9, clause 3 of the United States Constitution provides that Congress shall have no power to pass a Bill of Attainder. Article I, section 10, clause 1 similarly limits the powers of state legislatures. The Framers of the Constitution felt that a society in which people live in fear that they will be tried for past, legal conduct by a ‘court’ not bound by the maxims of natural justice cannot be called “free”.120 Moreover, they considered that due process and the right to receive an impartial and fair hearing when charged with a crime is central to the Rule of Law. Thus, in order to guarantee the Rule of Law survived the Framers resolved to guarantee that no person would ever be tried by a legislature, a partisan body which can never offer these virtues.121

Ultimately, Elton’s conclusion that the Rule of Law prevailed in

Henrician England seems extremely difficult to sustain.

119 See Art. 8 of the French Declaration of the Rights of Man and of the Citizen (1789); s35(3)(n) of the Constitution of the Republic of South Africa 1996; ss 26(1) and 25(g) of the New Zealand Bill of Rights Act 1990.

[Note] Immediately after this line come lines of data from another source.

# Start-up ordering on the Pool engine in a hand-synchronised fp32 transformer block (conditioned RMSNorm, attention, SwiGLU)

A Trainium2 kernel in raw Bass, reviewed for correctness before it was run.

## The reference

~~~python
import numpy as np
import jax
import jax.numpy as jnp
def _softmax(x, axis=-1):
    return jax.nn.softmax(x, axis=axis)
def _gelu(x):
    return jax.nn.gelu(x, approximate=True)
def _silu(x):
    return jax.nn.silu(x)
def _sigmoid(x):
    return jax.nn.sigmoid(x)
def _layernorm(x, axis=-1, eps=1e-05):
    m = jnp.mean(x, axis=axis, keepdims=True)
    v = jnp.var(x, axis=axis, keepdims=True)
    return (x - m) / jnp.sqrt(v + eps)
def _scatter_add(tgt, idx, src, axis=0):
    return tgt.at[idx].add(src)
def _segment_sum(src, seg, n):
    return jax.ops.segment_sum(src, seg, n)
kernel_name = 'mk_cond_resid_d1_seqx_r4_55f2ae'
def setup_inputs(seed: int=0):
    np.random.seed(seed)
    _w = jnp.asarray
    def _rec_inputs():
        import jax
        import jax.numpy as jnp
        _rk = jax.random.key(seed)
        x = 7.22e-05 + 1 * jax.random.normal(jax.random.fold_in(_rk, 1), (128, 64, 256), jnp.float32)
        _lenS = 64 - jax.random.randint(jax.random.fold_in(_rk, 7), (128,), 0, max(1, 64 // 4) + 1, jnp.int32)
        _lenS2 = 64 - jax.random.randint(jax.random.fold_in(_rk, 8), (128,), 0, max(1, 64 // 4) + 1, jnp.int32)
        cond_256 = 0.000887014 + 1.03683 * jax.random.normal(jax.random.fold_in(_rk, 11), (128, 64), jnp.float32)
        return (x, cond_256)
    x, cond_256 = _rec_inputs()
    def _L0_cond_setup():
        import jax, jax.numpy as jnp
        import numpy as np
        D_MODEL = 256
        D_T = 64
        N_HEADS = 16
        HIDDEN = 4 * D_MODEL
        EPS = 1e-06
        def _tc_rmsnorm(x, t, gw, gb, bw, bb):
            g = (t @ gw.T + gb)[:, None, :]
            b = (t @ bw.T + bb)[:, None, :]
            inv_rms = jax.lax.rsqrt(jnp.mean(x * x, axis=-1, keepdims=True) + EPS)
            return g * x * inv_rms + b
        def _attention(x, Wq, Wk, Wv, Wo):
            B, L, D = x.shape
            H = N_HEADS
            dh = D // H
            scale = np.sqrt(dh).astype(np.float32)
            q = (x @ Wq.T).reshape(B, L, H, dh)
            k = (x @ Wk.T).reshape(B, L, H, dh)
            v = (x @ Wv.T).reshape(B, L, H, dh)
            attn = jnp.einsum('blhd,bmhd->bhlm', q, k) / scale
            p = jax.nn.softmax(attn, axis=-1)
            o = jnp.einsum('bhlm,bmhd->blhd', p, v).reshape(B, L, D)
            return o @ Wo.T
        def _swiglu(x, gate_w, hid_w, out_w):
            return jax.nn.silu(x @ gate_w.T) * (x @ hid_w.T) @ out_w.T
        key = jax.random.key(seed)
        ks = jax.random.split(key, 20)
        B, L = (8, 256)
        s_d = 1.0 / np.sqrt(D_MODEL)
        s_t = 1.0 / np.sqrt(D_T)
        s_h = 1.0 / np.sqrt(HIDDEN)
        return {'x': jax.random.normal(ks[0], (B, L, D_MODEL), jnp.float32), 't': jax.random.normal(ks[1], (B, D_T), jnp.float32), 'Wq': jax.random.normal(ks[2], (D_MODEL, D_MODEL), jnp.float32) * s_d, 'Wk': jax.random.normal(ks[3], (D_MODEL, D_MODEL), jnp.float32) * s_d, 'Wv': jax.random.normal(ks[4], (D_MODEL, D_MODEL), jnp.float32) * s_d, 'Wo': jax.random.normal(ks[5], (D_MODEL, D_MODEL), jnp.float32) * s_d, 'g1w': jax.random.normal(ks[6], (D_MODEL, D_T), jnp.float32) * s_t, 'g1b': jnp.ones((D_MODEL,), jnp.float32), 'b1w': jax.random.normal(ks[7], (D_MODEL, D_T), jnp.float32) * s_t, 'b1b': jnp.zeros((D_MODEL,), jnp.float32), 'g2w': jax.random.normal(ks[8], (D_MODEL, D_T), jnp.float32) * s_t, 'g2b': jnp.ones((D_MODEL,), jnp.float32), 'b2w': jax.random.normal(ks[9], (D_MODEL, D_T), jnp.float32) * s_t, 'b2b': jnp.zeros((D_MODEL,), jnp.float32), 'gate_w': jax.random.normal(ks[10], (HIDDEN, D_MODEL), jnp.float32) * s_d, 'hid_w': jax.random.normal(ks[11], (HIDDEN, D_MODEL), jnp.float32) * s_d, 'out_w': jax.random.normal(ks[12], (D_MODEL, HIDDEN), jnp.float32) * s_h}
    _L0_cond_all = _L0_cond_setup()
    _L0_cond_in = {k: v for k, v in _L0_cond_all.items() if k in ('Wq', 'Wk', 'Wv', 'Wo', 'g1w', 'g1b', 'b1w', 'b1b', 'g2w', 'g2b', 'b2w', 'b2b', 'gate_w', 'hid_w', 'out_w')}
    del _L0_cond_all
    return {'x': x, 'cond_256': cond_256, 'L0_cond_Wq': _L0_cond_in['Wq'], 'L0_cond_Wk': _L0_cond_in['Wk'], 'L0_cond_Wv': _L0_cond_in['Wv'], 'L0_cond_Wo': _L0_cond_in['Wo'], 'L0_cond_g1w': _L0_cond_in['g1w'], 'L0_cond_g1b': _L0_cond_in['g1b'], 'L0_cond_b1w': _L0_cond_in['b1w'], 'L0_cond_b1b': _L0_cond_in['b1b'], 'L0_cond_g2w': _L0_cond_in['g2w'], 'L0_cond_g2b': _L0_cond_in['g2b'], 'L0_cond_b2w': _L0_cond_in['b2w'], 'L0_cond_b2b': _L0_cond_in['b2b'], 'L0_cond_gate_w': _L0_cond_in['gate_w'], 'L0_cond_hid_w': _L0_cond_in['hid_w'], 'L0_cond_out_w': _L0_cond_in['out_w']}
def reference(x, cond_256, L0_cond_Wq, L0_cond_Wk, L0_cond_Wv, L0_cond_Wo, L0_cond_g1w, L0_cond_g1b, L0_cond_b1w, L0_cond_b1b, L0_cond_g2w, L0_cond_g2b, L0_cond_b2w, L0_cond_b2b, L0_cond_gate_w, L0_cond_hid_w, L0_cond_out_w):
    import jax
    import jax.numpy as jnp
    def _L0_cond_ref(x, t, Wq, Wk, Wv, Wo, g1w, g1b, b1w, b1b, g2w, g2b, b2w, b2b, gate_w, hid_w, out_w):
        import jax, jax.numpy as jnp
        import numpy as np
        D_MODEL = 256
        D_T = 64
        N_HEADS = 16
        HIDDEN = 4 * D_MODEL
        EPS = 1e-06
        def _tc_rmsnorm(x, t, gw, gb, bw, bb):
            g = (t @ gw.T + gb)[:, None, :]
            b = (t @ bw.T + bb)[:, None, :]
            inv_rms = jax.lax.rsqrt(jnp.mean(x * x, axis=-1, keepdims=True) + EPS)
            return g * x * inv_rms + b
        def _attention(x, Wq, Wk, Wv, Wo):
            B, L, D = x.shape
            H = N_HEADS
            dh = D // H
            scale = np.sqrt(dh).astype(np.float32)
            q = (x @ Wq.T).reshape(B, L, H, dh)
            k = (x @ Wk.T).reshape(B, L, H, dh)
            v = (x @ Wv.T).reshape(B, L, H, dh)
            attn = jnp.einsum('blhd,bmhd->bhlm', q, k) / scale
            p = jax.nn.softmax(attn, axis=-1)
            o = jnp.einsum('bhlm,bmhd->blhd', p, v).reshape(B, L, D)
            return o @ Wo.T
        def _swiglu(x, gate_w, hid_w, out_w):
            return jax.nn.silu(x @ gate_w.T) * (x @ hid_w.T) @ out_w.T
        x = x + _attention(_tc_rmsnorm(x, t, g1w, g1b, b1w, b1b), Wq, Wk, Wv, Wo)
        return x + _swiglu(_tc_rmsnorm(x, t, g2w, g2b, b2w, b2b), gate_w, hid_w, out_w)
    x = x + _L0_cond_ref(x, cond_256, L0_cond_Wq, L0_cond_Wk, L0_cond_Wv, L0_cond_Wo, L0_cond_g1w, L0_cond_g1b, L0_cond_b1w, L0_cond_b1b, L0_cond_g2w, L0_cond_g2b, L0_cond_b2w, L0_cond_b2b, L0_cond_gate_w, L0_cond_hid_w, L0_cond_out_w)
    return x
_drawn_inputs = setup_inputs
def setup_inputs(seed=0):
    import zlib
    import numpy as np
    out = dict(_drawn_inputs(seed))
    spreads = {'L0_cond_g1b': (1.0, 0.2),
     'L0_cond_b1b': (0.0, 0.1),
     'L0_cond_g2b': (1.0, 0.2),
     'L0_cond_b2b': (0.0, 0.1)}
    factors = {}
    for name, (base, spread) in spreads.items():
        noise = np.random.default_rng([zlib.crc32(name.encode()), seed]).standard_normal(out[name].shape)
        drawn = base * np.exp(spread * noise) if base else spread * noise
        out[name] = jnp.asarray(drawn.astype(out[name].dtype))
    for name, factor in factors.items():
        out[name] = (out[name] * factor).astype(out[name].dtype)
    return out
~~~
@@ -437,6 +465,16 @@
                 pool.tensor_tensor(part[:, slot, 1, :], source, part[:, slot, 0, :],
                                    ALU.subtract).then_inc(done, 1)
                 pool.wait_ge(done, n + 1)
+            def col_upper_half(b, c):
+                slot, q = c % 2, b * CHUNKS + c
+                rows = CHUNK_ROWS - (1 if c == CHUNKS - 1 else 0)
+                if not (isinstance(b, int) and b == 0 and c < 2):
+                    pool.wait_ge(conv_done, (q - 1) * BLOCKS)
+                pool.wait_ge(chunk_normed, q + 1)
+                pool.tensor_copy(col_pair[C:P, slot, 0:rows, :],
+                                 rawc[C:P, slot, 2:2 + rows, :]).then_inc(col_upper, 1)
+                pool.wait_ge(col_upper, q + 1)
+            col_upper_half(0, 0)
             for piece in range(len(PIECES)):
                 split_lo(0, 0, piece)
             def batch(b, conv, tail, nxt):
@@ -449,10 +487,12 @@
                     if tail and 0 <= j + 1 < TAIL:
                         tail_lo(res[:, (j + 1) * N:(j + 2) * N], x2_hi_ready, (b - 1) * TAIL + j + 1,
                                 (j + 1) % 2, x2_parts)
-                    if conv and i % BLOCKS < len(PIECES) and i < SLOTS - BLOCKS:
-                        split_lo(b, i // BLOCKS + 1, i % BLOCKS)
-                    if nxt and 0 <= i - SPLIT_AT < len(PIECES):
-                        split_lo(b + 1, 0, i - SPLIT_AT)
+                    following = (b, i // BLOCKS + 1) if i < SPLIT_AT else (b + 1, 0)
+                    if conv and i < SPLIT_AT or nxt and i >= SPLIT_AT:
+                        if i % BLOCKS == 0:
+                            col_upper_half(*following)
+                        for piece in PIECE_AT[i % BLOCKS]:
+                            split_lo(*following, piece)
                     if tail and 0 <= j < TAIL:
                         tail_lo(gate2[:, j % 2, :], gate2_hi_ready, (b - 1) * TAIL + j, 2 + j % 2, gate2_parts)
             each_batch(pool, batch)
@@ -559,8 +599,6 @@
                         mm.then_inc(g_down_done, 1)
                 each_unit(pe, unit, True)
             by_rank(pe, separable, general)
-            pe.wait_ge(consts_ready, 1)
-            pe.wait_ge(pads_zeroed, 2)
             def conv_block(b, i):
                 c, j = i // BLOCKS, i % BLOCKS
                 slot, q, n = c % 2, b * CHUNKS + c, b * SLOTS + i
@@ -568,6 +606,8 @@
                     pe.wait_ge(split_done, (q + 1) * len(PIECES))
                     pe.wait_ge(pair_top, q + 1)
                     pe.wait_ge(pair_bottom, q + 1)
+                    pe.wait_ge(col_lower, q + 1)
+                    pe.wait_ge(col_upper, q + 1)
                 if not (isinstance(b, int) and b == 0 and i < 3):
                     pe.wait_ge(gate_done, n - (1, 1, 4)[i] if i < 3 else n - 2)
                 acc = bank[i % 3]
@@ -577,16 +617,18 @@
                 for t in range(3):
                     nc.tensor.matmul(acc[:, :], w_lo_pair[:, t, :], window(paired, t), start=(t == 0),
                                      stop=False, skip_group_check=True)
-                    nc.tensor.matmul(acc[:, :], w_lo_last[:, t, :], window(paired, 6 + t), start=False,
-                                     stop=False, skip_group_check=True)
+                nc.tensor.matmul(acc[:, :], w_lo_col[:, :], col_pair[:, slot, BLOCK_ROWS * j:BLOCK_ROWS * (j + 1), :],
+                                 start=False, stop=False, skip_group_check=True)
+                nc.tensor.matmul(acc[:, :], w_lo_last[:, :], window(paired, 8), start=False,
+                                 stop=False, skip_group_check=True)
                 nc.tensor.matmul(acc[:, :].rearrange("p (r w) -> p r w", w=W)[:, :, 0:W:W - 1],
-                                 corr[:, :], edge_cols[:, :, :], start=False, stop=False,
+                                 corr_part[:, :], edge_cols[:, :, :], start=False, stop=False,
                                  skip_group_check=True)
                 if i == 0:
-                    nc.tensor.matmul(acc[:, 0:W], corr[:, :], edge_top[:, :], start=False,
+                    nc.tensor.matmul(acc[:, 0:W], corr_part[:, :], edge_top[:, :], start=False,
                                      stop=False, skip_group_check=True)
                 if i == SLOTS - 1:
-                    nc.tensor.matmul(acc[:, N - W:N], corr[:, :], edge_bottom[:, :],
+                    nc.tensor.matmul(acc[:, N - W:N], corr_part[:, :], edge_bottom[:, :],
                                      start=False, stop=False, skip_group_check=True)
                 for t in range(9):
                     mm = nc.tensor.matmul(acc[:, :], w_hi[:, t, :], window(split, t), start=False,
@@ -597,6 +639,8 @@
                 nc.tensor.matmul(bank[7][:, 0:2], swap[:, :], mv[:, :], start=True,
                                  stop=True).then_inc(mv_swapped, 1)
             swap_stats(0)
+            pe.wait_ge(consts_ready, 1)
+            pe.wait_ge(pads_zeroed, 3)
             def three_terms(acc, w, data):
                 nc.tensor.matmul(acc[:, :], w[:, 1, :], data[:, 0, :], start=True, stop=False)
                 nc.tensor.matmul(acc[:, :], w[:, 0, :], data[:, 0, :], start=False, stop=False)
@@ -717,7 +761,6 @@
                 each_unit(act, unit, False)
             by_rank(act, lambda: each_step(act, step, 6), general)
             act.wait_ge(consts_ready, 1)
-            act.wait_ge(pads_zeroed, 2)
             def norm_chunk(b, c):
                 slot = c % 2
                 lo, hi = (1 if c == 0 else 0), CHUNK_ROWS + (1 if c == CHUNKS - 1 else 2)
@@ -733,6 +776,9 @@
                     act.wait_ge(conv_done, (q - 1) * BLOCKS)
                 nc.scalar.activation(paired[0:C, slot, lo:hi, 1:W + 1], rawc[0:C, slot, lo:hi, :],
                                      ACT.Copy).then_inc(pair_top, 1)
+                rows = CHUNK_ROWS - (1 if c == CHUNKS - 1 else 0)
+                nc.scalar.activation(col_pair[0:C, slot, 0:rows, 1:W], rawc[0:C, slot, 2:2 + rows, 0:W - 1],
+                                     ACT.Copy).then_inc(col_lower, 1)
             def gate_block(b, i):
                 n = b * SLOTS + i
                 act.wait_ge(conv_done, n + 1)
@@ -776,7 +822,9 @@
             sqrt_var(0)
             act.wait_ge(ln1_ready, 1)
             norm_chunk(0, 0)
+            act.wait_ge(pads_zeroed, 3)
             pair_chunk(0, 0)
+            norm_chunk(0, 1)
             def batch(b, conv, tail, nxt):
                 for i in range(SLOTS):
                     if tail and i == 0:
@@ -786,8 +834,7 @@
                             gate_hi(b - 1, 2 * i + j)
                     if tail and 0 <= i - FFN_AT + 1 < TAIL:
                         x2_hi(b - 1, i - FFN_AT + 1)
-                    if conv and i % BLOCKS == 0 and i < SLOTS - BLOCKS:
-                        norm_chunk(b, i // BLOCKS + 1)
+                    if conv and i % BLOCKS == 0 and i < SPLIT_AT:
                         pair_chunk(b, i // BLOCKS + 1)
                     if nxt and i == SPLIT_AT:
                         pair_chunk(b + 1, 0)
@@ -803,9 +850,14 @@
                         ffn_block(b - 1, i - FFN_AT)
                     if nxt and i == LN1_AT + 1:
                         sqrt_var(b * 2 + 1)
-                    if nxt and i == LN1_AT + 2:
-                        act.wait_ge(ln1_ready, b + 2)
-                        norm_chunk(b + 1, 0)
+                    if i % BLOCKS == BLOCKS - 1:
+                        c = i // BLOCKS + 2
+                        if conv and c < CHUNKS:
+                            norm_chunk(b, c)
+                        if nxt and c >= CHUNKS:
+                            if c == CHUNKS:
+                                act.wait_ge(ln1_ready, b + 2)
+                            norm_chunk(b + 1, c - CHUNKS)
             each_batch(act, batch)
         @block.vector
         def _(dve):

120 US v Brown, supra note 163, n 17.

121 See the judgement of Mr Justice Black in US v Lovett, [1946] USSC 104; 328 US 303 (USSC, 1946); US v

Brown, supra note 114, 442.


While the number of people destroyed solely by statute pales in comparison to the number sent to the scaffold by the King’s courts, Attainder played a vital role in the ‘justice’ policy of King Henry VIII. With the aid of a virtually subservient Parliament, Henry transformed an almost administrative instrument into a weapon of death and confiscation in order to attack his enemies where the common law proved insufficient or inconvenient. The implications of these findings for historians and constitutional scholars are significant. For one, they show that although the edifices of a modern justice system existed, the Rule of Law did not prevail. Henry was not committed to the principle of legality, believing instead that black letter law, courts and parliaments were but means to an end. Scholars seeking to discern the first green shoots of constitutional government in England must look further forward in time. However, Henry’s policy of Attainder is nevertheless connected with constitutional progress, for it can be interpreted as a symptom of the decay of the idea of absolute monarchy in England. While in previous centuries monarchs could expect for precedents and statutory language to bend under the royal will, during the sixteenth century judges took a much stronger line. Faced with this resistance, the King was forced to enlist the aid of Parliament to carry out his wishes. This retreat signifies a paradigm shift in the relationship between monarch and law and state and citizen. Historically, English governments were backed by neither a standing army nor a large bureaucracy, and could govern only through the idea of law. Nevertheless, while the idea of law and the will of the monarch were synonymous, the monarchy essentially wielded the power of a military or bureaucratic tyranny of the Continental and Oriental varieties. But much of this power evaporated when the courts began to view the law as something abstract and distinct from the expression of any one individual. Incrementally the powers of the monarch decreased and he became nothing more than the chief magistrate of the land – a powerful and important figure, but not “the sovereign” in the literal sense. His powers became limited and their exercise, in theory, predictable and subject to the law. One important point to take from Henry’s policy of Attainder is that its mere existence shows that the condition precedent of the Rule of Law – the separation of law and man – prevailed during his reign.